The wave form was modeled after sudden-commencement geomagnetic storms and was shaped by sequential steps seven times during the first 3 minutes and 20 seconds and again during the remaining 1 minute and 42 seconds. Each plateau lasted for 14 seconds during the first cluster and for 7 seconds during the last cluster. Amplitude modulation frequency was therefore between 36 mHz and 71 mHz. The presence of field was verified by a RadioShack miniamplifier (input sensitivity: 1 mV, input impedance: 5 K Ohms) coupled to a standardized magnetic sensor.
Means and standard errors of the mean (SEM) for each of the 15 minute measurement periods over the total time (up to 10 hours) for the three runs of each condition (volume modulated static magnetic field treatments and intensity modulated alternating magnetic field treatments), were calculated by SPSS 16 (PC) software. A protracted increase in diffusion for more than two successive 15 minute periods was considered statistically significant if there were no overlaps in the SEMs.
To discern if the treatments affected the observed periodicity of the changes in diffusion velocity of the water, spectral analyses (SPECT) were completed as well (SPSS 16).
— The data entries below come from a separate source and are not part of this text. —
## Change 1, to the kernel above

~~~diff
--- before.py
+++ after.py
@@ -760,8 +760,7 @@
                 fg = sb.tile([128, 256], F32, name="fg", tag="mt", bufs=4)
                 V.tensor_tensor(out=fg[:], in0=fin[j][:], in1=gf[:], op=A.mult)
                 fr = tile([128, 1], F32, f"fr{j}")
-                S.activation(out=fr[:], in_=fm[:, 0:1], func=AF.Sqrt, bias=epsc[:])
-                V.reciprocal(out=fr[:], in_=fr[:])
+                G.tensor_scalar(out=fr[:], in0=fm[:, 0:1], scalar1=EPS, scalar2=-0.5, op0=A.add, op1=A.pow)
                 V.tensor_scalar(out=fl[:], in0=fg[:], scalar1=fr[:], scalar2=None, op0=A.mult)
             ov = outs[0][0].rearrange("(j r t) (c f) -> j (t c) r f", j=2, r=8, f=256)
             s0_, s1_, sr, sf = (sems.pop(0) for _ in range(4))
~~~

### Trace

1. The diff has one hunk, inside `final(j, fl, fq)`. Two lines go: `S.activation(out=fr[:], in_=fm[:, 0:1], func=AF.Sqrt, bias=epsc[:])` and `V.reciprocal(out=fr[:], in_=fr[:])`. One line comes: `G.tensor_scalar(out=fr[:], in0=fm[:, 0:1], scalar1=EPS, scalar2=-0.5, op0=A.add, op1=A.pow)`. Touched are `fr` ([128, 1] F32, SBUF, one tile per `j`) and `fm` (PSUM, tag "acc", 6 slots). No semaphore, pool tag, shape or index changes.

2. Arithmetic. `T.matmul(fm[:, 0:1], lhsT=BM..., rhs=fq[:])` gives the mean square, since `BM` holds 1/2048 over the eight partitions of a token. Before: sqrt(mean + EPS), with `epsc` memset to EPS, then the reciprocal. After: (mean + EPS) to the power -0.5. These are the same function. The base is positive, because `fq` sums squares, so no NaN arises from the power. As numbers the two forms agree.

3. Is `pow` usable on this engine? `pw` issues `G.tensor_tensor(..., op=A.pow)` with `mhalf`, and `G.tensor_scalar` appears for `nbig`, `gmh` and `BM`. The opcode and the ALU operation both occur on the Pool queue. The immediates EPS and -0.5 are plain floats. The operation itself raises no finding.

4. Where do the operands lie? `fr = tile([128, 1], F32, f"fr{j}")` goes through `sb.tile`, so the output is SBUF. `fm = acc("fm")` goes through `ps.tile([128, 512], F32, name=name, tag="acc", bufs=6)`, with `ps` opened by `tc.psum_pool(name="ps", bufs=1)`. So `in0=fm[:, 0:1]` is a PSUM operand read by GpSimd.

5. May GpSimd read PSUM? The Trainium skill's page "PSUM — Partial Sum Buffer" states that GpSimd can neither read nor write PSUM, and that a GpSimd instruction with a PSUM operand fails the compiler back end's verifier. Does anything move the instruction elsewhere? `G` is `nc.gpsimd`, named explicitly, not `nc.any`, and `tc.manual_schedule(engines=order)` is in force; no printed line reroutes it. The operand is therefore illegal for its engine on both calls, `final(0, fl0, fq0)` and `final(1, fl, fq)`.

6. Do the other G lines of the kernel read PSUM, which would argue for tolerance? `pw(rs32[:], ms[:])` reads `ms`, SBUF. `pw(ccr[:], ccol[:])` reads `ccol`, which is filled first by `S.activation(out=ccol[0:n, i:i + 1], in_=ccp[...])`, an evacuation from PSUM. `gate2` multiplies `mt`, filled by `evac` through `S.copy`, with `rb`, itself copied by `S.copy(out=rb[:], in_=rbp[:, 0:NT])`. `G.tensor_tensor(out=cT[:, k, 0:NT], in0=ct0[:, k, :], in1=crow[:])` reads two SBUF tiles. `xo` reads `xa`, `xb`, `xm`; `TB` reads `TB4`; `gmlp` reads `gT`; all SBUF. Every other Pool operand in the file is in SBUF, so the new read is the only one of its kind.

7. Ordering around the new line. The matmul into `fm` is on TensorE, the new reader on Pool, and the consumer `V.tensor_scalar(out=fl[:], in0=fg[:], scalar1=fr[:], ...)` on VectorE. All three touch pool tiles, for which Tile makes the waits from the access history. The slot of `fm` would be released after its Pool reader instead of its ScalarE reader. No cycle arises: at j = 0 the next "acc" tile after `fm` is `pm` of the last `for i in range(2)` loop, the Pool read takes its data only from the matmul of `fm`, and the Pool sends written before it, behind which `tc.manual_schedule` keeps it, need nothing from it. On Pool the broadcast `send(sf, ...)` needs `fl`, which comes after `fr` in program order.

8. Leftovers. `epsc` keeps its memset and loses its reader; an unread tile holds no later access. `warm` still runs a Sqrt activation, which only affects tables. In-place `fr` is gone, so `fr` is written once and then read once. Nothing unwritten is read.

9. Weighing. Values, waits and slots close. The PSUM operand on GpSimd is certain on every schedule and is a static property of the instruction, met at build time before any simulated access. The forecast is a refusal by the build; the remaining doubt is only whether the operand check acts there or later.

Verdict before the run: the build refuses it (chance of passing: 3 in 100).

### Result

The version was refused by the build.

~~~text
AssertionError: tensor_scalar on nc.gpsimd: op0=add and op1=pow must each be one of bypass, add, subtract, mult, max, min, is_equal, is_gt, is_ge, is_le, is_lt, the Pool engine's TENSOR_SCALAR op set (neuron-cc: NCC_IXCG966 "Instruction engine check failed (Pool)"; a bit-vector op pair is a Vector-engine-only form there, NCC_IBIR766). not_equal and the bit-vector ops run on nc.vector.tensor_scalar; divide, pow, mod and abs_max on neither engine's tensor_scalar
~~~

The average and standard deviations of the spectral values for each of three runs per treatment were calculated. The relative amplitudes for each frequency were then compared by discerning which spectral intervals involved no overlap in the standard deviations for the means of any two groups. The criterion for standard deviation rather than SEMs was to insure the rigor of the effect.
The results were very conspicuous. The means and standard errors of the mean for diffusion velocities as a function of the static magnetic field treatment in the 25 cc, 50 cc, or 100 cc water volumes are shown in Figure 3. There was a clear increase in latency, as a function of volume of exposure, before the sudden and protracted doubling in diffusion velocities occurred. According to our criteria of two successive non-overlapping intervals, the time elapsed before diffusion speed change for the 25, 50, and 100 cc volumes were 21,150 s (5.9 hr), 26,550 s (7.4 hr) and 31,050 s (8.6 hr), respectively. There was no change in the diffusion velocities for the control (sham field) water.
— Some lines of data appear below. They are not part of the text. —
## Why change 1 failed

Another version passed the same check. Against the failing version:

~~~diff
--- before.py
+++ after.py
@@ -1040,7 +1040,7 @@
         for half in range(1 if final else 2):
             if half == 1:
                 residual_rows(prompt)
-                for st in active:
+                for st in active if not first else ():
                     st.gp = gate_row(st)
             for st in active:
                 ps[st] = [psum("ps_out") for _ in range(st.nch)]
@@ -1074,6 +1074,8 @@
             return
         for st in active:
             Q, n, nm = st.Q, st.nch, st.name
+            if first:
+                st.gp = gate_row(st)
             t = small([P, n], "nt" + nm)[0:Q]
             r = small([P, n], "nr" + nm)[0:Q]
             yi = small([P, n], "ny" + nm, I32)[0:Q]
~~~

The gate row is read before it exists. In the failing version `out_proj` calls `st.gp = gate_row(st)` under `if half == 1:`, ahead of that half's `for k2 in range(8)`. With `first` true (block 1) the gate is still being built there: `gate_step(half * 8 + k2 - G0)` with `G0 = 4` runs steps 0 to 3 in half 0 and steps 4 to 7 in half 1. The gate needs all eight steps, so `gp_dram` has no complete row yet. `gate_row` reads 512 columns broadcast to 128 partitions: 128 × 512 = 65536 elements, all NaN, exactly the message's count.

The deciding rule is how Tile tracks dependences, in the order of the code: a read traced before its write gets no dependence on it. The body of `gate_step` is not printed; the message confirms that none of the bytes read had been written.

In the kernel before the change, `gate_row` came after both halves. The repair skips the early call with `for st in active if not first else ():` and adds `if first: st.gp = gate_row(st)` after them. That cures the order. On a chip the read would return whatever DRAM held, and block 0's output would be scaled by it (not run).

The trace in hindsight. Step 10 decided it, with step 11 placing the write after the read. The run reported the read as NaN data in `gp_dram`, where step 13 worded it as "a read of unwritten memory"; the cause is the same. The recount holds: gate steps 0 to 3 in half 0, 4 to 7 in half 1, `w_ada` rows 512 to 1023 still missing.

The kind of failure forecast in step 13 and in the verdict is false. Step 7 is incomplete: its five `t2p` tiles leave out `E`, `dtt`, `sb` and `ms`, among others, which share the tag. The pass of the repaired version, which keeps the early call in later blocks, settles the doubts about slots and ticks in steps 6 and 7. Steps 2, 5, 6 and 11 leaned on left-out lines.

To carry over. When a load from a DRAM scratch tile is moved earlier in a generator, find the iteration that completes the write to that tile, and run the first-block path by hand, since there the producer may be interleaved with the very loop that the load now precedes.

Figure 3: Diffusion velocity (mean ± SEM) from samples of water from different volumes after being treated by a static magnetic field (1600 G). Change in diffusion velocity was volume-dependent.
The results of the 6 minute alternating field exposure are shown in Figure 4. There were no criterion differences between the sham exposures within the coil and exposures to either the 140 nT or 400 nT fields. In fact, the absolute values of the diffusion velocities were within the same range as the sham conditions for the static magnetic field experiment.
Figure 4: Diffusion velocities (mean ± SEM) of water (from a 50 mL volume) after treatment by a 7 Hz amplitude-modulated magnetic field of variable intensity. No sustained diffusion speed changes were present.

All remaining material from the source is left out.